Las Vegas might be the last thing you think of when it comes to a night of backcountry ski films.

But the 11-minute film that will be shown at Thursday’s Backcountry Film Festival is as entertaining as a night in Las Vegas. It depicts a group of young men rafting a remote Alaskan river in search of big ski lines during a bachelor party. There’s comically bad skiing on avalanche debris, pond skimming and, eventually, the realization that simply being together is the real meaning behind a bachelor party.

You can see it on Thursday, Feb. 20, when the 15th annual Winter Wildlands Alliance Backcountry Film Festival comes to Sun Valley Resort.

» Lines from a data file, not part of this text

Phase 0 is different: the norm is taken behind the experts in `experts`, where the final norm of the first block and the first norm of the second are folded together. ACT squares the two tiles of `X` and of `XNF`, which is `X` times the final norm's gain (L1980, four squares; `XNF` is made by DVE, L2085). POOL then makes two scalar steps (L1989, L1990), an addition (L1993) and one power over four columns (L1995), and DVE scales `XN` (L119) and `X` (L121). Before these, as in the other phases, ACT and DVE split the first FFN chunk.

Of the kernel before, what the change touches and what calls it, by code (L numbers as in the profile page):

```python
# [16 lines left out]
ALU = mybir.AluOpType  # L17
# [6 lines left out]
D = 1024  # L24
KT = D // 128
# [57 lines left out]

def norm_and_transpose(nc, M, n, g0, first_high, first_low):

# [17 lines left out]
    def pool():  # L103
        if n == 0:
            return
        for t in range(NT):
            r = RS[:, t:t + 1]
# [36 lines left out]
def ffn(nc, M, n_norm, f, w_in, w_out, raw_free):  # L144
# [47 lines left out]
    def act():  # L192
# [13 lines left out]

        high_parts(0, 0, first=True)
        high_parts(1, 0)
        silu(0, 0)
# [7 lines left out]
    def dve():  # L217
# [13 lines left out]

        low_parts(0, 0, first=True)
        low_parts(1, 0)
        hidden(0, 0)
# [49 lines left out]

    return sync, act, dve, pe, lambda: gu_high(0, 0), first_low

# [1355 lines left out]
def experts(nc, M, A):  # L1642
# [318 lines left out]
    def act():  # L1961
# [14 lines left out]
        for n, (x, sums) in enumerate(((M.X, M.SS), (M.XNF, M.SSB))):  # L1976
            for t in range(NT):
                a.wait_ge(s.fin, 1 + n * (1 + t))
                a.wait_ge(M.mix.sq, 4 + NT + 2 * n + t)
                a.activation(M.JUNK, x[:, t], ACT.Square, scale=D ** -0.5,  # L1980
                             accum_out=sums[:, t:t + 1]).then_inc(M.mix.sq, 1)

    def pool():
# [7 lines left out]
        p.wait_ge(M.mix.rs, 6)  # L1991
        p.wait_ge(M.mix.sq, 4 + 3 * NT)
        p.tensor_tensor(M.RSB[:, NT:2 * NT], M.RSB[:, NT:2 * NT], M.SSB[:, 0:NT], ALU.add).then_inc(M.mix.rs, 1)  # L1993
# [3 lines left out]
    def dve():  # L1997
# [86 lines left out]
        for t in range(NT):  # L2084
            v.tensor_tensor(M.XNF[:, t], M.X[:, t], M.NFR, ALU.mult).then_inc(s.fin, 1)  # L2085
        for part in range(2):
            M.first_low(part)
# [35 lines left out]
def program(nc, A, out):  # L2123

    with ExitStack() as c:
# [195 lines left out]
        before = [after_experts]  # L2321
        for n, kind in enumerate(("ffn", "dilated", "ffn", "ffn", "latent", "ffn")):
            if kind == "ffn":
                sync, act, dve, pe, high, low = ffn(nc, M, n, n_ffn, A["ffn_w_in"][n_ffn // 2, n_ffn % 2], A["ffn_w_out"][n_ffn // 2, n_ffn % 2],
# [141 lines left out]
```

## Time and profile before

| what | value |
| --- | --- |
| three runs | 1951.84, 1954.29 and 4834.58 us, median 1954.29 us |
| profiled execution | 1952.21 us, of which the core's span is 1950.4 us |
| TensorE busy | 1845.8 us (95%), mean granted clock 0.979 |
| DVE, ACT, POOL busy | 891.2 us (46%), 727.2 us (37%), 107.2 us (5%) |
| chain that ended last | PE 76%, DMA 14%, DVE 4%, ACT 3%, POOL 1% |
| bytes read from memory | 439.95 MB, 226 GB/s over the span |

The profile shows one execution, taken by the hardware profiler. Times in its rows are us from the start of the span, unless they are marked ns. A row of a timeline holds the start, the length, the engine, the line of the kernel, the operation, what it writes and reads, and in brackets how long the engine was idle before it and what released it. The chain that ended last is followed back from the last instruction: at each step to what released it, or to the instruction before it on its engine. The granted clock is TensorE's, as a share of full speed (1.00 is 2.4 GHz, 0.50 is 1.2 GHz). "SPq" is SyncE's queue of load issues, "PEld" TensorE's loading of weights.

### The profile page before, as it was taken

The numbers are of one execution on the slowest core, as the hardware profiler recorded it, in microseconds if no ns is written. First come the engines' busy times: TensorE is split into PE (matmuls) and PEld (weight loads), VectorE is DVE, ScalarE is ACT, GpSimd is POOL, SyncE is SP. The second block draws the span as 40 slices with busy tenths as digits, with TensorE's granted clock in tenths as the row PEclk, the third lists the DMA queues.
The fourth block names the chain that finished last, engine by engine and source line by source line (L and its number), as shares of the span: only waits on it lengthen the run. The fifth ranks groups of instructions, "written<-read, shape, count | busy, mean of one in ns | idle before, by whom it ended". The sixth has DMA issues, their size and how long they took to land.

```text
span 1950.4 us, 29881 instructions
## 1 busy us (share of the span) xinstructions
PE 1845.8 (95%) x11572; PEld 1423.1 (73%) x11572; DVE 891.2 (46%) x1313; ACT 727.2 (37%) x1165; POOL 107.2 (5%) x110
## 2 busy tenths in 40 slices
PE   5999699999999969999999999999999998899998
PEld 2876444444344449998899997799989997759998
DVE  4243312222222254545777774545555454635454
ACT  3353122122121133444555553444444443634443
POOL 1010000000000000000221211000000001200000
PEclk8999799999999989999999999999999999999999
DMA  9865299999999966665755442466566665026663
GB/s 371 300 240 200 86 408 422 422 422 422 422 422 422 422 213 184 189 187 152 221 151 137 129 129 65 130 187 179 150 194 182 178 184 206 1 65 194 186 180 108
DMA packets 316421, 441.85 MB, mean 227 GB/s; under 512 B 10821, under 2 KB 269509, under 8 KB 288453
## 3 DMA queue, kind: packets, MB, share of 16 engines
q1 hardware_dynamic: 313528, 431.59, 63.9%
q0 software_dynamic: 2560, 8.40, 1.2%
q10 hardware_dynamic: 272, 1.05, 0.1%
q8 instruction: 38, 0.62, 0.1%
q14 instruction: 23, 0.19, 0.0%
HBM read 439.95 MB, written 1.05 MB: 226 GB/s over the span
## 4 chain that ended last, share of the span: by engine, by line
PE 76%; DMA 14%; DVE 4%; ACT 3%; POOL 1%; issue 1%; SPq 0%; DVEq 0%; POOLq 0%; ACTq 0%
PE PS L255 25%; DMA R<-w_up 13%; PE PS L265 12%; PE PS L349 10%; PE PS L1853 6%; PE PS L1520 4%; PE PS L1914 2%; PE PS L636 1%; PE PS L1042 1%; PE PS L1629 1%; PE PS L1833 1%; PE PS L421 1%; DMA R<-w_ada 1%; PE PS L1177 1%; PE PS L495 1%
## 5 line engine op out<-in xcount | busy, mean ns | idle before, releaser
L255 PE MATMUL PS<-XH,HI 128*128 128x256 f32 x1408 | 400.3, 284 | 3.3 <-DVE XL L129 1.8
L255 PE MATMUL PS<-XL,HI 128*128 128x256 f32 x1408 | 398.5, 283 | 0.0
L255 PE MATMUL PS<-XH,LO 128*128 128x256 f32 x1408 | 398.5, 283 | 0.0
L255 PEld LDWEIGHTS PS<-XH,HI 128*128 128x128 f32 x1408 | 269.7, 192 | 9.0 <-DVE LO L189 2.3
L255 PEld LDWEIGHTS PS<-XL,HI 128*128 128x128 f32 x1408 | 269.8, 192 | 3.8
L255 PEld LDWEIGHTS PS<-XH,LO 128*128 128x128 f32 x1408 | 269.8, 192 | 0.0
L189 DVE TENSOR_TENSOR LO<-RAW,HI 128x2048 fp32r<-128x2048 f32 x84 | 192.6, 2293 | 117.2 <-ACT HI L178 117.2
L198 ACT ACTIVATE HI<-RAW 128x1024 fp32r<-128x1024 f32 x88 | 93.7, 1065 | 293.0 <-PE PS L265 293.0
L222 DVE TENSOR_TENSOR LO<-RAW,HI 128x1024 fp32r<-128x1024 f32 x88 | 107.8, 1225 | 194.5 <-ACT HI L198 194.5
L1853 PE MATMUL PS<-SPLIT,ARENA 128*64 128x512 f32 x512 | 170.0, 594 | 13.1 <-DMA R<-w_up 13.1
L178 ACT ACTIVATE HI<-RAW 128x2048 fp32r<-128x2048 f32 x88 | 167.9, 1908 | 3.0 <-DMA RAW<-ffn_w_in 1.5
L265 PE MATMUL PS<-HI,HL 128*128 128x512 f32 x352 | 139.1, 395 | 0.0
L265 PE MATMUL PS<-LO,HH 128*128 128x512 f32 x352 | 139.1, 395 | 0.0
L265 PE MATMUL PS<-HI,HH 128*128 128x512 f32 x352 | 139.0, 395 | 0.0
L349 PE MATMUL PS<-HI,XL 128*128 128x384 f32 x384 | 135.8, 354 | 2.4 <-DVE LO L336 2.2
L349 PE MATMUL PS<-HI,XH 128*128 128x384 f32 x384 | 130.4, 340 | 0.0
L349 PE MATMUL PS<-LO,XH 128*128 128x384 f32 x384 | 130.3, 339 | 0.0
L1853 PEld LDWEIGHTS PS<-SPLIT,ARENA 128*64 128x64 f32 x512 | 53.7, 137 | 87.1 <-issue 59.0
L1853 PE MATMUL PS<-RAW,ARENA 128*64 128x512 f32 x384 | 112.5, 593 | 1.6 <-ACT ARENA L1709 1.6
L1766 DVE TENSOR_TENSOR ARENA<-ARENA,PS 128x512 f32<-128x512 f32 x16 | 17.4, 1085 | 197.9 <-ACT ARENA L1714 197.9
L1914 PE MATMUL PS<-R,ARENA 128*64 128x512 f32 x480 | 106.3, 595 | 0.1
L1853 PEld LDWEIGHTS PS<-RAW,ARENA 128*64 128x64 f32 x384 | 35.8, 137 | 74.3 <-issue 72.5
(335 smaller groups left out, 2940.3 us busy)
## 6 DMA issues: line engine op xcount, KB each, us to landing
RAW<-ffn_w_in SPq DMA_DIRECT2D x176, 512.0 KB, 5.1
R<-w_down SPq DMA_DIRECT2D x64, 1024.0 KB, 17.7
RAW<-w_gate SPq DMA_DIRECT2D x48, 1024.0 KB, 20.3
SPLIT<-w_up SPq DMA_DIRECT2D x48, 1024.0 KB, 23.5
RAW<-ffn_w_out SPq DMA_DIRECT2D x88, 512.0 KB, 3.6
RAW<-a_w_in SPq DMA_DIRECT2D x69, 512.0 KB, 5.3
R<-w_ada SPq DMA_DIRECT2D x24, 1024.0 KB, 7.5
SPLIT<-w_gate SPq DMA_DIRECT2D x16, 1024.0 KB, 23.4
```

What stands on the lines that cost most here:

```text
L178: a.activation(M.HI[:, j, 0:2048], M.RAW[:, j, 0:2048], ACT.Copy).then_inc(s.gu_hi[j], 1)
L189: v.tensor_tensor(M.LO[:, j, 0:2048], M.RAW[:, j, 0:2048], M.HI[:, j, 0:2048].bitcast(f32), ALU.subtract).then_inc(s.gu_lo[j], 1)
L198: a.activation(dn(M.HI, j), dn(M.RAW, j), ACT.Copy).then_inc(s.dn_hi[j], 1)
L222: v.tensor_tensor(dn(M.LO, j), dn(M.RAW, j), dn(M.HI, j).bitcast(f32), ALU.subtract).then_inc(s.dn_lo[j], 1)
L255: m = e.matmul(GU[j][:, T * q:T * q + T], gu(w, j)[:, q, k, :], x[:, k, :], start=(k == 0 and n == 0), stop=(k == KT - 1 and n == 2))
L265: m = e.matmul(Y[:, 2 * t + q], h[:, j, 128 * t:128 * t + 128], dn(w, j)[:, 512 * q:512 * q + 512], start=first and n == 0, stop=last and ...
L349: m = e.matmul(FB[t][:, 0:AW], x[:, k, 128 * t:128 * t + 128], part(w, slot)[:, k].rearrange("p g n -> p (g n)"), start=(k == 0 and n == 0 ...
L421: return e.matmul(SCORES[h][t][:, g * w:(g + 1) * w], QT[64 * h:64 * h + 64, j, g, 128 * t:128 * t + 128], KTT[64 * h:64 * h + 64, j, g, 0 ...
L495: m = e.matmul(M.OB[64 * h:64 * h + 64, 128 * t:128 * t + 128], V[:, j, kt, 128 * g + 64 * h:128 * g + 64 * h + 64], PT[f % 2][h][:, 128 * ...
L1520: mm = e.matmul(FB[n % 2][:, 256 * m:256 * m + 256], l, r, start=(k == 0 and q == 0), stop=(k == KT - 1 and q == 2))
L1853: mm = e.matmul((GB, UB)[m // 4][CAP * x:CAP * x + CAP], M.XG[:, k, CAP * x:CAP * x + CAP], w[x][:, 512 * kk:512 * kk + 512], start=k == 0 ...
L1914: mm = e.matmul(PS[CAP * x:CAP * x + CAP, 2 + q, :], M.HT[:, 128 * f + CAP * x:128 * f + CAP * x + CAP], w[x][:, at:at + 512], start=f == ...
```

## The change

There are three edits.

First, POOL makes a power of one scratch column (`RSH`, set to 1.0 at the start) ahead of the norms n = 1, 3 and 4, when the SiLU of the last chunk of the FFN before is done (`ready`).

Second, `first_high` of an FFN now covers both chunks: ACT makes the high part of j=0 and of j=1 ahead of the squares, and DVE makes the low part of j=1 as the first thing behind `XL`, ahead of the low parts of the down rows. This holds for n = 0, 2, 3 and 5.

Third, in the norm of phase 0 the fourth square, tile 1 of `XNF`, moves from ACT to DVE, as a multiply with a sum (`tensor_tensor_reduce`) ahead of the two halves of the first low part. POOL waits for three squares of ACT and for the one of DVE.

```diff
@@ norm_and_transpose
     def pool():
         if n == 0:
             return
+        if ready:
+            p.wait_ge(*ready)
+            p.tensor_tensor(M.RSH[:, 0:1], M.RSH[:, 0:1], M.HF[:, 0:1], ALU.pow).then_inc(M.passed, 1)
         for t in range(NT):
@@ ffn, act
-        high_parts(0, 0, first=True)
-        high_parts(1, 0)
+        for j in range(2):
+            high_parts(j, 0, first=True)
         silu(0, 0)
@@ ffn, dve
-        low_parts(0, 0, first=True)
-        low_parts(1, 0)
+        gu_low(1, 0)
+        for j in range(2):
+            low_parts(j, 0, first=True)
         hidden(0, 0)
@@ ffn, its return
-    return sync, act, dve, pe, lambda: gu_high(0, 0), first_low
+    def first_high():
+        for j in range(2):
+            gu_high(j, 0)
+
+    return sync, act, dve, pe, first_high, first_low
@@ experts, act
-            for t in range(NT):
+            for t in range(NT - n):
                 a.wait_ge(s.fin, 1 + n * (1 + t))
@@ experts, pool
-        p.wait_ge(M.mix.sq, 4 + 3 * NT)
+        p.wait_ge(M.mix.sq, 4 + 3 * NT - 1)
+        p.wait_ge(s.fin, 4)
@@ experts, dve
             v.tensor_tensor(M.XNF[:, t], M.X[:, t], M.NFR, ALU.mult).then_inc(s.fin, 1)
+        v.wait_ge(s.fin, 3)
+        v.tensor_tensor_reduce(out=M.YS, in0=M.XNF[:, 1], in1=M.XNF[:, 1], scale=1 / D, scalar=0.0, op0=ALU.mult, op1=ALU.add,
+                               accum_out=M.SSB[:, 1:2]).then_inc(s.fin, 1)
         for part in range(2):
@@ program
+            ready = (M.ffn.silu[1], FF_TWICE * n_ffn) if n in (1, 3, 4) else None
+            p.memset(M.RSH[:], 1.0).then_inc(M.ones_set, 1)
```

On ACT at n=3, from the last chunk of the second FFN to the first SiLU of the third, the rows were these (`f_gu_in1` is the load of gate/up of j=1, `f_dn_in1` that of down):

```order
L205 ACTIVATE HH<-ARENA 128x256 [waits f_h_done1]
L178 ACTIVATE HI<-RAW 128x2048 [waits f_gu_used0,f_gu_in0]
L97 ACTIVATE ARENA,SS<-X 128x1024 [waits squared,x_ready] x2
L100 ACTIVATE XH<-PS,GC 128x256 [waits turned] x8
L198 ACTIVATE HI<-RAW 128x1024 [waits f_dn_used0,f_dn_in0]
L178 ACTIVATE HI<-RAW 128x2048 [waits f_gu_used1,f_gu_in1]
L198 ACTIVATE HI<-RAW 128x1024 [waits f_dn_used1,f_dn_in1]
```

The night of oohs and ahhs will start at 7 p.m. at the Sun Valley Opera House. Tickets are $15, available at Backwoods Mountain Sports the Elephant’s Perch and online at https://www.eventbrite.com/e/backcountry-film-festival-sun-valley-tickets-91478660135.

There’ll be a raffle for gear and free giveaways. And the proceeds will benefit the Nordic and Backcountry Skiers Alliance of Idaho, a not-for-profit organization formed to preserve and protect quiet, non-motorized winter recreation experiences for backcountry skiers, track skiers, snowboarders and snowshoers.

In addition to “Can’t Ski Vegas,” this year’s shorts include:

  • “Drawn to High Places,” which focuses on the chaos, power and beauty in mountain artist Nikki Frumkin’s watercolor paintings of the Pacific Northwest’s most dramatic mountain ranges.
  • “Endless Winter: Chapter 1,” which depicts a Norwegian’s endeavor to ski the most with the fewest amount of carbon emissions—a formidable task for a skier who used to travel to the other side of the world in four-engine aircraft.
  • “KHUTRAO, which depicts a group of split-boarders who are guided by their Mapuche friend to the virgin snow-capped mountains of his ancestral lands near Agreste, Chile, where they learn how the Mapuche’s bond with Earth can maintain places untouched for centuries.
  • “Leave Nice Tracks,” which follows Vermonters’ efforts to partner with local and state governments to change backcountry skiing in the northeast by creating sustainable and managed terrain.
  • “Colter,” which follows a group of friends who spend six months following the adventures of pioneer John Colter across the Yellowstone and Tetons.
  • “Backflippers,” which focuses on a group of kids between 13 and 18 years of age who learn about skiing off-piste, reading terrain, performing tricks and safety in a program in the Alps that takes them upside down.
  • “Climate Change in the Kennels,” which depicts how dogs and mushers in Denali National park are seeing the direct results of climate change.
  • “Peak Obsession” follows a young man’s attempt to climb and ski all 50 lines chronicled in the book, “The Fifty Classic Ski Descents of North America.”
  • “A Climb for Equality,” which features a young woman’s efforts to boost the percentage of women climbing Mount Everest and the world’s other tallest summits beyond 11 percent.

Doors open at 6 p.m.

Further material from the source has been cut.